I really don't have a shortage of boys who like me, but it's always the wrong ones-I get hooked on making a boy like me and then I immediately become uninterested because he becomes obsessed with me and won't leave me alone. It makes me so upset that I get this way, I cry for days every time it happens because I can't stand the thought of breaking their hearts but I'm always honest with them because I feel like it would be worse to lead them on. I've only dated one guy that I continued liking, and we just broke up after being in a serious relationship for a year and 7 months.

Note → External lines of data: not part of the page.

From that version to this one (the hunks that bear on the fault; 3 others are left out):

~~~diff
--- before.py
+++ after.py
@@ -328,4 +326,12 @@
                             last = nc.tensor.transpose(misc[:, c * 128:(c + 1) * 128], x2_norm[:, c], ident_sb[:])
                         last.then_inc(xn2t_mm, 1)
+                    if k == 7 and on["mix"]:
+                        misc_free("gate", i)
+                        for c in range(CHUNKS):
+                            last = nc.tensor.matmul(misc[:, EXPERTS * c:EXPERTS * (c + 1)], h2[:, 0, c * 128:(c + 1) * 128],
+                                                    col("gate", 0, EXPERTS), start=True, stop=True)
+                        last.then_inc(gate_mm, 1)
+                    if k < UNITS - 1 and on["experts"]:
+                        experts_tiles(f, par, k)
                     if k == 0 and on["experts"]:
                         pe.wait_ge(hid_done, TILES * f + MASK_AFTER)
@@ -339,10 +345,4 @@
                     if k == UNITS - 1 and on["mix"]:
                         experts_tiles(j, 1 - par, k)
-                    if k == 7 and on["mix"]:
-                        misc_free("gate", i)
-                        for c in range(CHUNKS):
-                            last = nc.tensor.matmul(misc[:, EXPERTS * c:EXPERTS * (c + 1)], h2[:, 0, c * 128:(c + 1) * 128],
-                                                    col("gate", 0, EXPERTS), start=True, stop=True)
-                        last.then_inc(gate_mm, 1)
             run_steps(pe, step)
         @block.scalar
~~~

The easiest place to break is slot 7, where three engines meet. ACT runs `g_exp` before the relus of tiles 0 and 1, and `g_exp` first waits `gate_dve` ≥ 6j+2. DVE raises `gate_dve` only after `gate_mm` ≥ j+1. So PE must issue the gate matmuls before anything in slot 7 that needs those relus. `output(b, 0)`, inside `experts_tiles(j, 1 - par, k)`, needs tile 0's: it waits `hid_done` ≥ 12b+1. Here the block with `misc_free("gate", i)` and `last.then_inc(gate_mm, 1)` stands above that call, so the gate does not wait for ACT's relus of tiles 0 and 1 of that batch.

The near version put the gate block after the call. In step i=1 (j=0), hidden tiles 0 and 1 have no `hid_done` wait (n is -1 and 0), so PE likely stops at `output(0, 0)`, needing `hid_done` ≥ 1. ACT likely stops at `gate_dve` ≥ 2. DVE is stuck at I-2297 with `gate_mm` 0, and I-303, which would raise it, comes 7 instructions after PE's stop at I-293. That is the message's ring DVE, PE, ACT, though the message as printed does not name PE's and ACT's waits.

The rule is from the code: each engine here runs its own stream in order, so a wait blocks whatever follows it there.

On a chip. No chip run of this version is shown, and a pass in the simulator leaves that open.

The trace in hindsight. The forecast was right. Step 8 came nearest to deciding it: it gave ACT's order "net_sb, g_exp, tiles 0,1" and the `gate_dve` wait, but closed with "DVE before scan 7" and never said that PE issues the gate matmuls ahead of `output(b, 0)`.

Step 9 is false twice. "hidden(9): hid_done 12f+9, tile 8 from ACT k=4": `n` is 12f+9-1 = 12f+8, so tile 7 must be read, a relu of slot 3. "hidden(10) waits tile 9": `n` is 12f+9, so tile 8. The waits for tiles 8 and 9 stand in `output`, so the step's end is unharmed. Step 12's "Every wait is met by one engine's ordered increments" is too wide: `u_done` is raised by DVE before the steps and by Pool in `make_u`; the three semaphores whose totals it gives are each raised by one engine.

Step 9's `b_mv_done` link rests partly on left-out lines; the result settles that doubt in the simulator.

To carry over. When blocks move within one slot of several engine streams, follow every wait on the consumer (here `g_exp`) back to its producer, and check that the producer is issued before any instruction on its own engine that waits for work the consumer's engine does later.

Not meaning to sound self-absorbed, but for the sake of accuracy it is important to note that I am an attractive girl, a straight A student (senior in high school), and I am very successful-I have 3 internships in architectural design this year. I want to ask why boys don't seem to show interest in me, but the thing is they do, it's just not the ones I'm interested in. So why don't the attractive, successful boys show interest in me? Boys either tell me I'm "too good for them" or that they "love me more than they love themselves" (both of these have happened numerous times) and it scares me off... I recently had a guy leave his girlfriend for me (which I totally did not want) and that freaked me out so I ran... why can't I find someone that doesn't scare me off when I have so many guys chasing me? Will it get better after high school? And how do I become less obsessed with making every guy I meet like me
Please don't tell me to just stop being picky or running away... I literally can't help it.
Most Helpful Guy
Right now you are your own worst enemy. You are trying way to hard. The dating and mating game is not simple. You have to be willing to take your time and also experiment. It seems that the type of guy you need is one that is very self-confident... one that is not clingy. Running around after every guy or flirting with all of them is just going result in the same thing over and over. Relax a little and find the self confident (not egotistical) one.